Welcome to my first pattern review! How exciting! We’re just kicking things off here at Sew Feminine, but I’m excited to show you my first make of 2018 and give my thoughts on the Very Easy Vogue V9278 Slip Dress pattern. While I do recommend trying this pattern, I have a few words of advice. Stick around for a few tips.
The Slip Dress
There’s something romantic about minimalist design combined with delicate fabric. I love the effortless elegance that is the slip dress. One of the easiest pieces to wear, you throw one on and instantly look put together. No fuss required. As they’re modeled after an undergarment, they’re designed with the female form in mind, giving a bit of sex appeal without being too risqué. Throw a turtle neck on underneath and you’re covered up yet still sleek and stylish. The slip dress is uniquely feminine. What’s not to love?

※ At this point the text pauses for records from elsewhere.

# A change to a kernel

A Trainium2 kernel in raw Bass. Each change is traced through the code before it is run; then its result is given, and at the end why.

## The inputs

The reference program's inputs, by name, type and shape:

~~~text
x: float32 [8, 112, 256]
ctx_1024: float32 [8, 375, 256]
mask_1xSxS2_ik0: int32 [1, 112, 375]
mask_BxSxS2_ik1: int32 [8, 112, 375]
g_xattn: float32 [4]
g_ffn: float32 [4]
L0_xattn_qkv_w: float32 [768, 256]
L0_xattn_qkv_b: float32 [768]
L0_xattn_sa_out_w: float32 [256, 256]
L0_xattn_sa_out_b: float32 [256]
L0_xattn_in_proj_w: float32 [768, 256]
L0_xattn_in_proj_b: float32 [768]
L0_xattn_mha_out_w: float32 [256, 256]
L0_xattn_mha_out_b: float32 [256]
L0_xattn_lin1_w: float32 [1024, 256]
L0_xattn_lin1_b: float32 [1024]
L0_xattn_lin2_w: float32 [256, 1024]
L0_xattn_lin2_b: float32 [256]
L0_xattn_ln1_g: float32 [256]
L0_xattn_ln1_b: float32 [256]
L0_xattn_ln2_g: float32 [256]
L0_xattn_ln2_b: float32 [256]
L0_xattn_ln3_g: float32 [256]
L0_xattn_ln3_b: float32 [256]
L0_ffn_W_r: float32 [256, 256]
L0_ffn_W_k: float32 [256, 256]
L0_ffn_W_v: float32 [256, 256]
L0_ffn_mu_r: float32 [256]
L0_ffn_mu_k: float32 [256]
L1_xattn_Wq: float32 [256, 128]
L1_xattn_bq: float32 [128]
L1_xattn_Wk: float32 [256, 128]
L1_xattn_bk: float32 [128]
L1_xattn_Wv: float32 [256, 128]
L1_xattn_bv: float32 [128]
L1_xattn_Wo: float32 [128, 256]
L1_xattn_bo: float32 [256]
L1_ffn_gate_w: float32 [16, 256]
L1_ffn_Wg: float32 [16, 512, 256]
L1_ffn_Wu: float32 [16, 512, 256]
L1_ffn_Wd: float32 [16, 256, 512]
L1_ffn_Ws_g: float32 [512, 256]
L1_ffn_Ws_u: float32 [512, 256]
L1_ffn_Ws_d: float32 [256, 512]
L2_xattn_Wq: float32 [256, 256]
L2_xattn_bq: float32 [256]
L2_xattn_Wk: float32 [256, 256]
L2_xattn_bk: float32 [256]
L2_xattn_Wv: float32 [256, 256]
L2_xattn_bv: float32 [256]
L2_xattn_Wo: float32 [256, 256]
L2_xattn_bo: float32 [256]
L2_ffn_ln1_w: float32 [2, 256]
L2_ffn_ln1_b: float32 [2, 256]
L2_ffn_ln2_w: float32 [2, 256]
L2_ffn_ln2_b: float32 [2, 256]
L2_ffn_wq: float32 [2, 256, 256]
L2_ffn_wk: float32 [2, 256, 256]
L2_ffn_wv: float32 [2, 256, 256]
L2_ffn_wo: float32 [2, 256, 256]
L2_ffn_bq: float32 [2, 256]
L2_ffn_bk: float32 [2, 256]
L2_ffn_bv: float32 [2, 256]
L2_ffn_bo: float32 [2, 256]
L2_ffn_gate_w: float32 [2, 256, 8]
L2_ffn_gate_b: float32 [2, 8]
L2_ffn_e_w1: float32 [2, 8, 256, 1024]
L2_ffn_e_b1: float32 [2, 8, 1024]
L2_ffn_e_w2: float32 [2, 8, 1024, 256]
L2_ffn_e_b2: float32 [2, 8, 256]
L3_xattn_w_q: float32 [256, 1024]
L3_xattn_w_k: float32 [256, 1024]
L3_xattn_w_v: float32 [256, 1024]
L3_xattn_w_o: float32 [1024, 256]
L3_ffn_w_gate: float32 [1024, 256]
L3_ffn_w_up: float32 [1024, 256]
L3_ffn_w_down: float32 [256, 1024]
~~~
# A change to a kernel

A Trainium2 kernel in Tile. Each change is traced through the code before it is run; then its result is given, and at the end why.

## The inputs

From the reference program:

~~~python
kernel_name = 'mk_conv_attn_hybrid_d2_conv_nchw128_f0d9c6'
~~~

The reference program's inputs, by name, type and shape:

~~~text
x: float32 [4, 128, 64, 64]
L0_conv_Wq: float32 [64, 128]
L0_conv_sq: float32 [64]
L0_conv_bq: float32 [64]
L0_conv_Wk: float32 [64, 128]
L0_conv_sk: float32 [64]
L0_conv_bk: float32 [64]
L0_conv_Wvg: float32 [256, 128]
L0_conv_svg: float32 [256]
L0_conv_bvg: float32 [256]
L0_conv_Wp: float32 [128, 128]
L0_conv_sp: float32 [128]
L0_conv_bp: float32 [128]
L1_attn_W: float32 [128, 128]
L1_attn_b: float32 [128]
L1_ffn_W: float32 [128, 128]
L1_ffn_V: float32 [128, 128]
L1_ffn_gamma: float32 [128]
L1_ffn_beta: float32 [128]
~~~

This silhouette definitely suits my body shape — I’m quite straight, standing at 5 feet 7 inches tall, with a small to medium sized bust, and a slim to athletic build. However, with the A-line silhouette, I think this cut would suit many body types. As long as you get the cup size right, there’s not much else to worry about.
Finding Your Fit
While I typically never cut into my fabric without making a muslin sample first, for some reason, I did. I also made the mistake of failing to measure the pattern paper to compare with my own measurements. I selected the size 14 (36-28-38) based off of the bust, hip and waist measurements that most closely matched mine (36-29-39). However, this pattern seems to run a little large. Once I got the front skirt and back skirt attached, I realized I had about two full inches of extra width at the under-bust on each side seam. Almost four whole inches!! This was a bit of set back, as size 14 was the smallest included in the pattern I grabbed. I ended up having to grade the pattern down by two sizes. This was simple enough when grading the skirt, as it’s a basic block that drops by a half inch with each size, but the cups were an entirely different story. Word to the wise, measures the pattern pieces at the key areas. Don’t rely on the measurements listed on the back of the envelope. And, if you have the time, make a muslin sample first.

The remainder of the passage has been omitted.